“There are people in the world, I imagine, who are born and die in the same town, maybe even in the same house, or bed. Creatures without migration: have they not lived a life because they have not moved? What of the migratory los González, moving from one place to another and marking every stopping place with angst? What kind of alternative is that? For once my father and I are thinking thinking the same way, sharing a similar yearning for our starting points to have been different, for our final destination to be anything other than the tearful, resentful arrival it is likely to be.” Rigoberto González, Butterfly Boy: Memories of a Chicano Mariposa


When I wrote the prompt last week, February 14, Brooklyn, In Memory Most Green, I wrote from my passion for the place to which my family immigrated and in which I grew up. I wrote from my respect for the grit I’ve almost always encountered in immigrants and refugees. I wrote from an appreciation for my country’s highest and best ideals, however much we so often fail to fulfill them. I wrote from a place of gratitude: by what unearned grace am I safe and not running for my life across some bomb-riddled landscape?

Several of the poems shared here today by poets Lisa Ashley, Paul Brookes, Mike Stone, Sonja Benskin Mesher and Anjum Wasim Dar remind me of my father’s sighs. I barely knew the man, but I do remember his lament: “a-MHE-rrreee-ka. a-MHE-rrreee-ka.” Life was hard for him in the beloved city. Contrary to the mythology of the day, the streets weren’t paved with gold. He was something of a linguist but few people knew his language, his culture, his history.
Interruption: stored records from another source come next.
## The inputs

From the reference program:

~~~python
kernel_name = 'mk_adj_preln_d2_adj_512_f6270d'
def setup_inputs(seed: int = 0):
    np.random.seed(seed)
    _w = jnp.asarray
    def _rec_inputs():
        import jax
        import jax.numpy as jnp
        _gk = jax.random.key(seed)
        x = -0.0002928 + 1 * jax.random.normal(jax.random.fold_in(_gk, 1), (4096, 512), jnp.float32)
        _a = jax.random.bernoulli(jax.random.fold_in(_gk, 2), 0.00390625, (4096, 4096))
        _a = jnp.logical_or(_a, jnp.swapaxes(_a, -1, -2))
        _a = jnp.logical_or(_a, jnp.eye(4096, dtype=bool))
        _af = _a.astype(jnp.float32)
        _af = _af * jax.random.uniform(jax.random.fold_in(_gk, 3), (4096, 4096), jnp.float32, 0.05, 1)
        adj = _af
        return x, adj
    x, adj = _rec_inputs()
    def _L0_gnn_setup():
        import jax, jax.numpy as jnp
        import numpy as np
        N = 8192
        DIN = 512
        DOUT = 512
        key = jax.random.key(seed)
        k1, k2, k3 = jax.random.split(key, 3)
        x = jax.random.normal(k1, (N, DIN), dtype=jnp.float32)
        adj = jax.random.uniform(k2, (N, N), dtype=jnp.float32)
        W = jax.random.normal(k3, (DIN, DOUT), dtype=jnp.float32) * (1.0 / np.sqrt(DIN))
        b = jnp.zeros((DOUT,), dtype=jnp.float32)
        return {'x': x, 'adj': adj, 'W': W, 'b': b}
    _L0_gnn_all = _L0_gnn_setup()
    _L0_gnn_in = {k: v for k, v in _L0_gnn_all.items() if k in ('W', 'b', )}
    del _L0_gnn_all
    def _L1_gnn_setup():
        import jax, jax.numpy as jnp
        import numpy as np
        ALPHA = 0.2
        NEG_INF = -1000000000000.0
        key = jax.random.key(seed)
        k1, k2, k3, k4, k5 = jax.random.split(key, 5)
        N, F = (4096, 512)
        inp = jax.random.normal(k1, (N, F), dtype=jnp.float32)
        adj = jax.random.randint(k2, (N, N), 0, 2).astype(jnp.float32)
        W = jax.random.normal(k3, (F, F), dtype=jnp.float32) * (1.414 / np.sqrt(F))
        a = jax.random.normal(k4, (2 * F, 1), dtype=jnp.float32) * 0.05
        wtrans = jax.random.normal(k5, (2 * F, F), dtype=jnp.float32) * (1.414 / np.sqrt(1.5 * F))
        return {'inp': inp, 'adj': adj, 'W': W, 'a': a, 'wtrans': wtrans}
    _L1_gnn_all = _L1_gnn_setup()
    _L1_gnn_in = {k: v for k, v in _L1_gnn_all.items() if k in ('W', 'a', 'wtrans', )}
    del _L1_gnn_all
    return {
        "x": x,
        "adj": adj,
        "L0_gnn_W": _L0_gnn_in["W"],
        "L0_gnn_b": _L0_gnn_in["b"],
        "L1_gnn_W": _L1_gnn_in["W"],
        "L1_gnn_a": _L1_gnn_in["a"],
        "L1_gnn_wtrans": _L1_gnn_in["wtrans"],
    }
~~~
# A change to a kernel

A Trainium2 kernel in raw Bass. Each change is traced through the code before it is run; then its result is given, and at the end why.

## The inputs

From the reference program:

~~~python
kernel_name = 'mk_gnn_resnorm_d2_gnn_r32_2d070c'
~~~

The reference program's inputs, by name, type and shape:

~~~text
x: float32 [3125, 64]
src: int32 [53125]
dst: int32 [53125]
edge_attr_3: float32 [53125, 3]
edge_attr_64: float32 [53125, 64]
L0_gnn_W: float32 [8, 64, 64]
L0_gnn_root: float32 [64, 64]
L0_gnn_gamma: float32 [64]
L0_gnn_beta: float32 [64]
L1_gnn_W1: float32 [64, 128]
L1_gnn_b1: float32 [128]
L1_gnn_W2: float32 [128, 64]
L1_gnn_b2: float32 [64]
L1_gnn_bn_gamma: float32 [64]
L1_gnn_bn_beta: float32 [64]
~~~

Enjoy this collection and …

Note: I am going to be moving to a new place and will put The Poet by Day on hiatus after a few more posts that are in the hopper. Hence, Wednesday Writing Prompt will not return until March 21. The March issue of The BeZine will be published on the 15th as scheduled. It’s currently in the works. Updated submission guidelines will be available on March 25 along with the next theme.


Reluctant Immigrant

“Give me your tired, your poor, your huddled masses yearning to be free, the wretched refuse of your teeming shore. Send these, the homeless, tempest tossed to me, I lift my lamp beside the golden door.” Emma Lazarus

Plaintive song sung in childhood, beloved melody that touched my heart,
Often tired, sometimes wretched, always poor, though not homeless

Before I understood the words, I knew the yearning
to belong, to fit in, to be accepted—we were outsiders

Immigrated to the west, escaped, searching for a better life
I left family behind, severed ties for years, survived

He was forced to flee the genocide, board the boat,
Fighting his friends to go to his wife and child, already dead, they said

Landed in New York, no English, cooked for men like him in the hostel
Once a proud Armenian, now a conquered, bereft, shamed man

Reluctant immigrant to a strange land, mourning his home, far away
Arranged second marriage, nine children born on a farm, a life lived, survived

Trauma lived and re-lived, DNA passed down the generations, his story lost
No golden doors for him, just a desire to blend in…and forget

Grandfather to father, father to daughter, I stop the cycle of abuse
Exiles that no God, no Lady Liberty could return home, sheltered here

Safe now, loved, loving others, a good life carved out of pain and shame
He survived that 1915 holocaust, I am, we are, his legacy, immigrants yet.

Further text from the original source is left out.